A Walk Through the Back Alleys of Sin City 4/1

Wow, I'm extremely delinquent on this post. Last Saturday night we had one of the biggest turnouts in the Basement Theater for Robert Rodriguez's adapation of Frank Miller's Sin City graphic novels. Most of us had seen it in the theater, but this was the first time for some - and it rocked the house. We played it off the new DVD with the soundtrack featuring the reactions of the Austin, TX premiere audience, and preceded the main movie with a performance by Bruce Willis and the Accelerators.

I had not read Miller's original stories prior to seeing the movie; I was familiar with them from thumbing through a copy or two in bookstores (and now, thanks to the special edition DVD, I have a reprint of "The Hard Goodbye"). I did possess Miller's seminal Batman book, The Dark Knight Returns, which imagines the Caped Crusader pushing 50 and battling a new threat to Gotham.

Rodriguez's recent films have moved further away from location shooting and onto more and more green-screens, dropping in the sets later via CGI (like the criminally underrated Sky Captain and the World of Tomorrow). Some of you may remember a PC game many years back called WING COMMANDER III: HEART OF THE TIGER - one of the first instances of this technology put in practice. The game was a spaceflight simulator that propelled its plot through cinematic cut scenes - among the first, if I remember correctly, to feature a roster of Hollywood talent including Mark Hamill, Malcolm McDowell, John Rhys Davies and Tom Wilson (of Back to the Future) - using the same technique that's on display here. I remember the thrill of playing that game was partly due to the fact that it felt like the world's first decent-sized budgeted interactive movie, and thinking prophetically that this would change the ways movies were made in the future. With today's desktop technology, a single person can create a film entirely by themselves with production values that rival those of Hollywood.

Using his Spy Kids series, along with The Adventures of Sharkboy and Lavagirl in 3-D, as testbeds for the process, Rodriguez acheived a mastery of shooting virtual movies that he shot a short sequence of Sin City in order to persuade Miller (then burned out on Hollywood) to allow him to make a full feature. The test footage (seen in the finished film as "The Customer is Always Right" segement w/ Josh Hartnett) looks astonishingly like Miller's 2D chiaroscuro drawings brought to 3D life.

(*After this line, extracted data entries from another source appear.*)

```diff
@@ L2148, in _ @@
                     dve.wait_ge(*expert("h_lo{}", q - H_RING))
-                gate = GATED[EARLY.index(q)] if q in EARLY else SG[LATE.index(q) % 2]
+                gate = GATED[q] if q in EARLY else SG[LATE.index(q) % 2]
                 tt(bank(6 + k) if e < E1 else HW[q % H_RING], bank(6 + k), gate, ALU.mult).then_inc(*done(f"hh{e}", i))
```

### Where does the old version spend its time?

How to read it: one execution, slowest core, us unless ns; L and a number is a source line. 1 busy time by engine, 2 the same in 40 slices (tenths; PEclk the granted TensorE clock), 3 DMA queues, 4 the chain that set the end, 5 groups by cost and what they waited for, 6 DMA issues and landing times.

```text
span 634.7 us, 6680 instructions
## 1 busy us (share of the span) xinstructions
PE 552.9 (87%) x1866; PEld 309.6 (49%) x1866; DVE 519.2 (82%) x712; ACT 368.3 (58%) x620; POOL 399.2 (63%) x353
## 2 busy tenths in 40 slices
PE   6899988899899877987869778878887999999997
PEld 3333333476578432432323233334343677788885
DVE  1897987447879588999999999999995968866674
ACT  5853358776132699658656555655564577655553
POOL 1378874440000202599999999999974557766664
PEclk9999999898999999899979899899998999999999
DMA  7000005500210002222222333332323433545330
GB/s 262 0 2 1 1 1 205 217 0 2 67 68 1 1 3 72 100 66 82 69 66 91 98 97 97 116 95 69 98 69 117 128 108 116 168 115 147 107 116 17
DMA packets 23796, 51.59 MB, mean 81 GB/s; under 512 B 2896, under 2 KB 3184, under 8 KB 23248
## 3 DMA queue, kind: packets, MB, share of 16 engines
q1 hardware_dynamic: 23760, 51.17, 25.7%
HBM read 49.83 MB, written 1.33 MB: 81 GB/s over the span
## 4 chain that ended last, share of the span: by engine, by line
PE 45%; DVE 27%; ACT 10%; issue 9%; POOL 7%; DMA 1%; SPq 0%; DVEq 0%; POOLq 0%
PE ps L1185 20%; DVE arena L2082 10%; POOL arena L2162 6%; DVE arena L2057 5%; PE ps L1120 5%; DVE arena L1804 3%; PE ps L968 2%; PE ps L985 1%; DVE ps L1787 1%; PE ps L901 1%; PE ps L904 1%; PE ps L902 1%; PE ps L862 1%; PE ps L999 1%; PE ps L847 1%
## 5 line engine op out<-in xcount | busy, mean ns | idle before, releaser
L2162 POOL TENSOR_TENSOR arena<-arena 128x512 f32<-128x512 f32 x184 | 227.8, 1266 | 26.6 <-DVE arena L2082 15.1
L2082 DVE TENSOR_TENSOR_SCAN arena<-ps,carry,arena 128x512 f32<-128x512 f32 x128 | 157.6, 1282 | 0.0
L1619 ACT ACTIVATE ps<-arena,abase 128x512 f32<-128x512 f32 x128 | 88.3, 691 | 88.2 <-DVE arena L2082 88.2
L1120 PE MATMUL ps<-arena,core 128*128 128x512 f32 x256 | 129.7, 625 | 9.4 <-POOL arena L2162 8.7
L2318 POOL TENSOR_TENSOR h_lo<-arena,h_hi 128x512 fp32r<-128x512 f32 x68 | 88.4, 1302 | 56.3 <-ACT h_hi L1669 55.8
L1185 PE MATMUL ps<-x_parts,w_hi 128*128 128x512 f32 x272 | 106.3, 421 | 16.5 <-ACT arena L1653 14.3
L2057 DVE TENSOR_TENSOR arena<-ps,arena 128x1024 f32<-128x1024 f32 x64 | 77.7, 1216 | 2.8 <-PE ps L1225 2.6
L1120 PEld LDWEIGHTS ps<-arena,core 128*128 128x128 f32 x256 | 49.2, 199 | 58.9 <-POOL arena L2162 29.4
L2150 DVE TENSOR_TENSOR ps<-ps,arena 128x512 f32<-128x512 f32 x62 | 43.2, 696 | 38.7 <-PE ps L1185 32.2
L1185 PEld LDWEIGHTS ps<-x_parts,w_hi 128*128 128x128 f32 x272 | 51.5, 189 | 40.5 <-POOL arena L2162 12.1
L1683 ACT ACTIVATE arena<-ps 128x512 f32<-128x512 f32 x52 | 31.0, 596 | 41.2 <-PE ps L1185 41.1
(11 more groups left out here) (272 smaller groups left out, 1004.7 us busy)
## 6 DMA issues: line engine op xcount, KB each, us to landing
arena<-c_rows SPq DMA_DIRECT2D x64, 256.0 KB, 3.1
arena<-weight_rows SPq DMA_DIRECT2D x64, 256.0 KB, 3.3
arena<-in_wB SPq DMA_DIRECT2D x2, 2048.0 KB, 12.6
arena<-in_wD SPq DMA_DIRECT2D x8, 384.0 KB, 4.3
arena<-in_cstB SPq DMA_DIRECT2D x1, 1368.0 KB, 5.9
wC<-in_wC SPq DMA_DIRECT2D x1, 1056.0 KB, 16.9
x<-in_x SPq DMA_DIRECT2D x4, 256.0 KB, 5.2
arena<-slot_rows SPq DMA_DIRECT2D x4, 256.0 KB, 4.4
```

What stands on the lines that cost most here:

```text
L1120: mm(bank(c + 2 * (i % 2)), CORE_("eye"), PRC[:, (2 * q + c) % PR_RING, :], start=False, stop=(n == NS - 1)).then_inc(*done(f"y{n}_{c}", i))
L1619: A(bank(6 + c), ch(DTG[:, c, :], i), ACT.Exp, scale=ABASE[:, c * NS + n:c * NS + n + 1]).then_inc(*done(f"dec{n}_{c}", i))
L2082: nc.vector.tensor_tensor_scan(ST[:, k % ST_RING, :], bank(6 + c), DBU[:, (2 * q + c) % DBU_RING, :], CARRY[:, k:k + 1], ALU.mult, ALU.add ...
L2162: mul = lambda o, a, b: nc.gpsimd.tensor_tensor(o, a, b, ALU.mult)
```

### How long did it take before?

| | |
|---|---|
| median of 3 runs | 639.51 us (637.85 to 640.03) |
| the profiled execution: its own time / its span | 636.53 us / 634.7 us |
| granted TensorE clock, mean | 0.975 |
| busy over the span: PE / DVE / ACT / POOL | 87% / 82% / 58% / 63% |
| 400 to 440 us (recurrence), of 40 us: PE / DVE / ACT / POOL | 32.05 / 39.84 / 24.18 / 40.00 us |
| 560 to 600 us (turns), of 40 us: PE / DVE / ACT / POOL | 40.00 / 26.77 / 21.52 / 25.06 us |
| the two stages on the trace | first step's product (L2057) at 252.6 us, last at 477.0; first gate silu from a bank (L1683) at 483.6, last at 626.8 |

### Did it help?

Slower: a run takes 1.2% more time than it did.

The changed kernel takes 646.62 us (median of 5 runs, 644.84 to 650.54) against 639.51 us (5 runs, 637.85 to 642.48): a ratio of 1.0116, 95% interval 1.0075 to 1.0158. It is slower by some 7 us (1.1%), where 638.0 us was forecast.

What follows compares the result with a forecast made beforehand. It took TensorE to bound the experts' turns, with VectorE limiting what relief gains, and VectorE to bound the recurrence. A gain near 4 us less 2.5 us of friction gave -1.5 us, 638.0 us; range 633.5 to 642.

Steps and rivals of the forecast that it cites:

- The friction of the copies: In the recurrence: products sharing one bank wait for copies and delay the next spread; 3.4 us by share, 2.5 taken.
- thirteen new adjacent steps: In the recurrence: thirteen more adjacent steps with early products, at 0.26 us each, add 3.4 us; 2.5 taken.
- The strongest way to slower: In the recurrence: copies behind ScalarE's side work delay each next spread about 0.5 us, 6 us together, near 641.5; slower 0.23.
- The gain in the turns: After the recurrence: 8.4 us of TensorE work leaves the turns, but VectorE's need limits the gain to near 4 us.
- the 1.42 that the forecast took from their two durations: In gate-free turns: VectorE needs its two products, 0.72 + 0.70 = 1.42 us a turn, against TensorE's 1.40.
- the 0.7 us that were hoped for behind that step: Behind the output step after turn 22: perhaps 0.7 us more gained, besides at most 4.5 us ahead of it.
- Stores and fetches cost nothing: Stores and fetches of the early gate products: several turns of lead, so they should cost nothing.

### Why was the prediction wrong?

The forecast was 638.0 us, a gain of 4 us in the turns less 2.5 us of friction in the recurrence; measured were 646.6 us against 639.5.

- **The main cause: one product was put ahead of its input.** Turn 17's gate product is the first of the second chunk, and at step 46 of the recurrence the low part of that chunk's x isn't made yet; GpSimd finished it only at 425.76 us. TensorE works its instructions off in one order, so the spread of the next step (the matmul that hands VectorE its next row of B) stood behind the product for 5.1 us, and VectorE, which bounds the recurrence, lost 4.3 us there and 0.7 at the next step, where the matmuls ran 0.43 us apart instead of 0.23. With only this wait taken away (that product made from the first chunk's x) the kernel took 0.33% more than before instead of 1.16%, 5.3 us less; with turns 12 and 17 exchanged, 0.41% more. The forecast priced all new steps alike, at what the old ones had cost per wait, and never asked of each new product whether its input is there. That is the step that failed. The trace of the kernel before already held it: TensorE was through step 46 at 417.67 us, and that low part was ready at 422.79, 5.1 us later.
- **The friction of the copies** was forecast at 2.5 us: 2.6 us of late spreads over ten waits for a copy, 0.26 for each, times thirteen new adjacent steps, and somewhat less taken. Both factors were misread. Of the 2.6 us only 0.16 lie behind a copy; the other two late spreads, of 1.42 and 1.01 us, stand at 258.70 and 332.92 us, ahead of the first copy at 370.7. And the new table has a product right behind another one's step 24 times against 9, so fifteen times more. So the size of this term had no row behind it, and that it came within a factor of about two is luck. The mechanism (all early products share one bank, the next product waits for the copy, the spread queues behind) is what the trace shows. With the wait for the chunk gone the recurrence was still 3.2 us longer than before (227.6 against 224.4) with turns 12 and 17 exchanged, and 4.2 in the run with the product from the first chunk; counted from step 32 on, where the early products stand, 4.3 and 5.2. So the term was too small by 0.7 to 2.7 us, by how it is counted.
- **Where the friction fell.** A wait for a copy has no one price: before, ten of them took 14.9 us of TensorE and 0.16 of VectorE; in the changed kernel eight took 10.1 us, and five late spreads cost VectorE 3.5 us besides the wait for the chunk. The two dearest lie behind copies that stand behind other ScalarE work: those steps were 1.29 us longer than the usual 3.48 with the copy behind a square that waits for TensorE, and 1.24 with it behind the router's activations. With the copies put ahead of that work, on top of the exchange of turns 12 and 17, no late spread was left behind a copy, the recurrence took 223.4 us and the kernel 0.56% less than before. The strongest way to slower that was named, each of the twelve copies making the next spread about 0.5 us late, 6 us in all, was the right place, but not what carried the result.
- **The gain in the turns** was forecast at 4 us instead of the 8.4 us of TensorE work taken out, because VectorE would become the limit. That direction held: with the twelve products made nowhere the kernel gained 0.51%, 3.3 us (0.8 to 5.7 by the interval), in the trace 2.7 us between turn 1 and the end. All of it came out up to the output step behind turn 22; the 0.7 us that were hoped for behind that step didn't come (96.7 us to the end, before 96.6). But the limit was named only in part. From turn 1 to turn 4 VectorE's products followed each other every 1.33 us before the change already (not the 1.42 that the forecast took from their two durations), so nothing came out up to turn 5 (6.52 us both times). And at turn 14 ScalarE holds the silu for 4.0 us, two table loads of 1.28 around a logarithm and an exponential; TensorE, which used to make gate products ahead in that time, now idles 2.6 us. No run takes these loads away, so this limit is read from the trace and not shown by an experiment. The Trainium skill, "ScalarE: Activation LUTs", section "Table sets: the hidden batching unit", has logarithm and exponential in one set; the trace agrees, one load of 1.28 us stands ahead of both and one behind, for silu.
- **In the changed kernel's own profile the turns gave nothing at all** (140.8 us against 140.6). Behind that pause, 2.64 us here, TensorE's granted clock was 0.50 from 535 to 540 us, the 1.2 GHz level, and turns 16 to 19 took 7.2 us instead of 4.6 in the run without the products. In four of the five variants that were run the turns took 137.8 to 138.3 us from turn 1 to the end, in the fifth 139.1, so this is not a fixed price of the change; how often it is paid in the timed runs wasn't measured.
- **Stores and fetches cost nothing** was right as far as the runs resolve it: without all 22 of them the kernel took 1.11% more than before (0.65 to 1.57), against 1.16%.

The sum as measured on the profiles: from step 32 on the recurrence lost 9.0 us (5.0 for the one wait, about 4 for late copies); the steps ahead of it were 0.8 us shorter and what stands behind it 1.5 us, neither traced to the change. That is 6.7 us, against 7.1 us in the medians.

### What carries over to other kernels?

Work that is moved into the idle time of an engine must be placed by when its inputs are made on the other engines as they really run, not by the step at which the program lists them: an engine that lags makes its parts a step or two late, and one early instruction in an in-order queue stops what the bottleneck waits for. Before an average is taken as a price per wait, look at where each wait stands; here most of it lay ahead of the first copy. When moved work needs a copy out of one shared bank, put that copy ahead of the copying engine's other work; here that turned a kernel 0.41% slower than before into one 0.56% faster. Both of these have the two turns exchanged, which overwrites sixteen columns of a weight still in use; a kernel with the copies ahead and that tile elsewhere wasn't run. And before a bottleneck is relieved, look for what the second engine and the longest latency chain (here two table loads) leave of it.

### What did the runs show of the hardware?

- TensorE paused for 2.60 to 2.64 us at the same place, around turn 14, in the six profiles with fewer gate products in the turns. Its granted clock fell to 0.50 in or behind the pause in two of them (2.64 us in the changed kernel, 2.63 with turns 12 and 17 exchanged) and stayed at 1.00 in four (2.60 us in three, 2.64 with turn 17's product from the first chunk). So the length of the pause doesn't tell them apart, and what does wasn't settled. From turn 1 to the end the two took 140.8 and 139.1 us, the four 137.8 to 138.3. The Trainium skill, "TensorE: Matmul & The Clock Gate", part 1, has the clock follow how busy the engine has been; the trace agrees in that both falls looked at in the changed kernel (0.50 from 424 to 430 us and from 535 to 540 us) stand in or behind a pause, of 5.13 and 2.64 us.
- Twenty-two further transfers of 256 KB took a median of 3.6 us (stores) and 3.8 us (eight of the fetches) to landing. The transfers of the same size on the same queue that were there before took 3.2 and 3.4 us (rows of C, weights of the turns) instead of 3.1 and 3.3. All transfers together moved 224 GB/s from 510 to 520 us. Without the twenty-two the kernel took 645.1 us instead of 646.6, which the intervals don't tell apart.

The film adapts three Sin City stories (I say adapt, but basically Rodriguez used the comics as the script) - "The Hard Goodbye", "The Big Fat Kill" and "That Yellow Bastard". Rodriguez was able to attract a bevy of big-name talent including Bruce Willis, Mickey Rourke, Clive Owen, Rosario Dawson, Jessica Alba, Benicio Del Toro, Elijah Wood, Rutger Hauer, Powers Booth, etc, etc - the list goes on. Shooting against a green screen allowed the director to shoot the actors out in a matter of days instead of weeks required by a committment to a standard feature.

The look of the film is lifted from the style of 1940's black and white film noir, but splashed throughout with color accents. The dialogue (each of the main characters provides a running commentary over their segments) is terse, tough-guy speak. The violence is extreme but so completely over-the-top that we can't take it seriously.

Quentin Tarantino, a longtime friend of Rodriguez's since 1992 (they met on the film festival circuit touring with Reservoir Dogs and El Mariachi, respectively), receives a "Special Guest Director" credit for shooting a ghoulish sequence, involving Owen and the talking corpse of Del Toro, as a test of Rodriguez's high-def camera system.

The results they produced equalled the best theatrical experience of 2005, the most exciting, new, dynamic, thrilling picture of the year. Here is a film that looks like none of its contemporaries and serves as one of the best marriages between CGI and cinema ever created.

Rodriguez has prepared a special version which incorporates all footage shot from the books and separates them into invidiual stories (in the theatrical version, they're intercut Pulp Fiction-style), for the DVD release. The added material does not substantially alter the movie although I still prefer the pacing and rhythm of the theatrical cut.

Miller's bad experiences in Hollywood stem from his screenwriting duties on RoboCop 2 and 3, scripts that were substantially re-written by the studio system. Currently, and adaptation of his graphic novel The 300, inspired by the classic story of the 300 Spartan warriors who became prisoners of war, is also in production as a virtual film under the direction of Zack Snyder, who helmed 2004's remake of Dawn of the Dead.

Rodriguez and Tarantino are currently teaming up once again for the horror double feature Grindhouse, which hopes to recreate the exploitation double feature fare that haunted scummy Times Square theaters in the late '70's.